Brand equity is the measure of the perceived worth of a brand’s product, especially when compared to a generic equivalent product. Brand equity is a measurement of how much customers trust your brand’s product over another similar product, which can indicate how much more likely a customer is to pick your product over others. 

For example, customers often turn to companies they trust when looking for a solution. Sometimes, they choose that company even if the product is slightly more expensive because they recognize and trust the name. For example, a customer looking for a quick OTC pain reliever may turn to Tylenol over a drugstore generic alternative because they know the brand and trust it. That is the essence of brand equity. 

Why is Brand Equity Important?

Theoretically, the better your brand equity, the better your company will perform in sales and public perception compared to other brands. If your brand consistently impresses customers and reaches their expectations, you will develop more positive brand equity. If your brand fails to satisfy your customers because of negative experiences or perceptions, your brand will experience more negative brand equity. 

Positive Brand Equity vs. Negative Brand Equity

When discussing brand equity, the terms positive and negative brand equity will arise. Understanding the difference between positive and negative brand equity is crucial for businesses aiming to build a strong, reputable brand.

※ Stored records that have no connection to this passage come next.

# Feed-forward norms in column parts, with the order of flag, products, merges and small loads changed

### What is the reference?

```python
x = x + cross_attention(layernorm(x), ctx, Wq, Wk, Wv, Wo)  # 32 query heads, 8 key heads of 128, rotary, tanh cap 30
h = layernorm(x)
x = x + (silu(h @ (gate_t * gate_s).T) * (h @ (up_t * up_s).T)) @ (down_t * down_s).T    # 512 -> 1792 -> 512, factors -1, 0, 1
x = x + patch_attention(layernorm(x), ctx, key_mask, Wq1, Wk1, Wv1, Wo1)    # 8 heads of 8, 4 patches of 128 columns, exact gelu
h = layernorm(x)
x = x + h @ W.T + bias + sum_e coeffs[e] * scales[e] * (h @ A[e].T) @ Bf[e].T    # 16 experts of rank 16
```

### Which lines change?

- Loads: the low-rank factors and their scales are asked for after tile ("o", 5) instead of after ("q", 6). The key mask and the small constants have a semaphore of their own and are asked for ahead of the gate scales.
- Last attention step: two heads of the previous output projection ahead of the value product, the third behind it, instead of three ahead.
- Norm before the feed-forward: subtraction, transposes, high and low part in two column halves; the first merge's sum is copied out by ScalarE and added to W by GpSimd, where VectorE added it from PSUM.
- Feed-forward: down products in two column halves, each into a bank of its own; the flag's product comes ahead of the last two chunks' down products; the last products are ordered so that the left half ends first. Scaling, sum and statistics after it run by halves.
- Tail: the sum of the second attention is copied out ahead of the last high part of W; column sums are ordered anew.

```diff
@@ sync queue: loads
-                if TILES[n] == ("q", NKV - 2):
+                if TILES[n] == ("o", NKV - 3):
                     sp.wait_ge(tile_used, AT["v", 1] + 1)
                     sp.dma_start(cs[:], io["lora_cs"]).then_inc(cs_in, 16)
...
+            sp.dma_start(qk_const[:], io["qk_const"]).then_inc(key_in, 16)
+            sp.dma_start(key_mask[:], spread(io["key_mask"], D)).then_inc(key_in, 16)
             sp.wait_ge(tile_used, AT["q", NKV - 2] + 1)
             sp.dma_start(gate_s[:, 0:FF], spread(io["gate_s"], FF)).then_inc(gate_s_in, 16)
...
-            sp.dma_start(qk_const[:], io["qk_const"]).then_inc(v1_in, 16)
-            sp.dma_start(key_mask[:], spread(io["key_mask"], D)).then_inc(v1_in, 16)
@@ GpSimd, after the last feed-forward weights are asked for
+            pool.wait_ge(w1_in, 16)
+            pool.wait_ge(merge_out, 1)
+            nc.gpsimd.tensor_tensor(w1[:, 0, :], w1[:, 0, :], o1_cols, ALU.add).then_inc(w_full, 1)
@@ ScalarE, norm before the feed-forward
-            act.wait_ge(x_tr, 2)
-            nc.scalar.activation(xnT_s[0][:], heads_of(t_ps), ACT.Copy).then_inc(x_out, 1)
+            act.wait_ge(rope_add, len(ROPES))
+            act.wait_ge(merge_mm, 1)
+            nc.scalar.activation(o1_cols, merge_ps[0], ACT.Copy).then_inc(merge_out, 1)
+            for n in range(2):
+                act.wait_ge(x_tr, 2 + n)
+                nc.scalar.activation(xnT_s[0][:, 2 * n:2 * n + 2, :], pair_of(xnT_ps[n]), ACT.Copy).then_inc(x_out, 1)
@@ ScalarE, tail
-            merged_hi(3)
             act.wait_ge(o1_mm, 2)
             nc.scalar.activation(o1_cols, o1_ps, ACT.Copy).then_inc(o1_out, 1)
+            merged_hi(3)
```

Positive brand equity leads to high levels of customer loyalty and advocacy. Customers who perceive a brand positively are more likely to make repeat purchases and recommend the brand to others. This loyalty translates into stable revenue and organic growth through word-of-mouth marketing. 

Conversely, negative brand equity results in customer distrust and attrition. Customers who have negative perceptions of a brand are likely to switch to competitors, leading to a decline in market share. Negative experiences, such as poor product quality or inadequate customer service, can severely damage a brand’s reputation. For example, scandals involving product safety can lead to widespread distrust and loss of customers.

Benefits of Brand Equity

Brand equity can have a meaningful impact on your company. While it’s obvious that brand equity improves public perception and recognition, there are several other benefits of nurturing brand equity that can help your company. 

Increased Customer Loyalty

One of the primary benefits of strong brand equity is increased customer loyalty. Customers who trust and have positive associations with a brand are more likely to become repeat buyers. This loyalty not only ensures steady revenue but also reduces marketing costs, as retaining existing customers is often more cost-effective than acquiring new ones. 

Enhanced Marketing Effectiveness

Marketing efforts are more effective when a brand has strong equity. Consumers are more receptive to marketing messages from brands they know and trust, leading to higher engagement and conversion rates. Additionally, positive customer feedback such as Google reviews from loyal customers can amplify marketing campaigns, extending their reach and impact without additional cost.

Competitive Advantage

Strong brand equity provides a significant competitive advantage. It differentiates a company’s products and services from those of competitors, making it harder for new entrants to capture market share. Established brands with strong equity enjoy top-of-mind awareness among consumers, making them the preferred choice in their respective categories. This competitive edge is crucial for long-term success and market leadership.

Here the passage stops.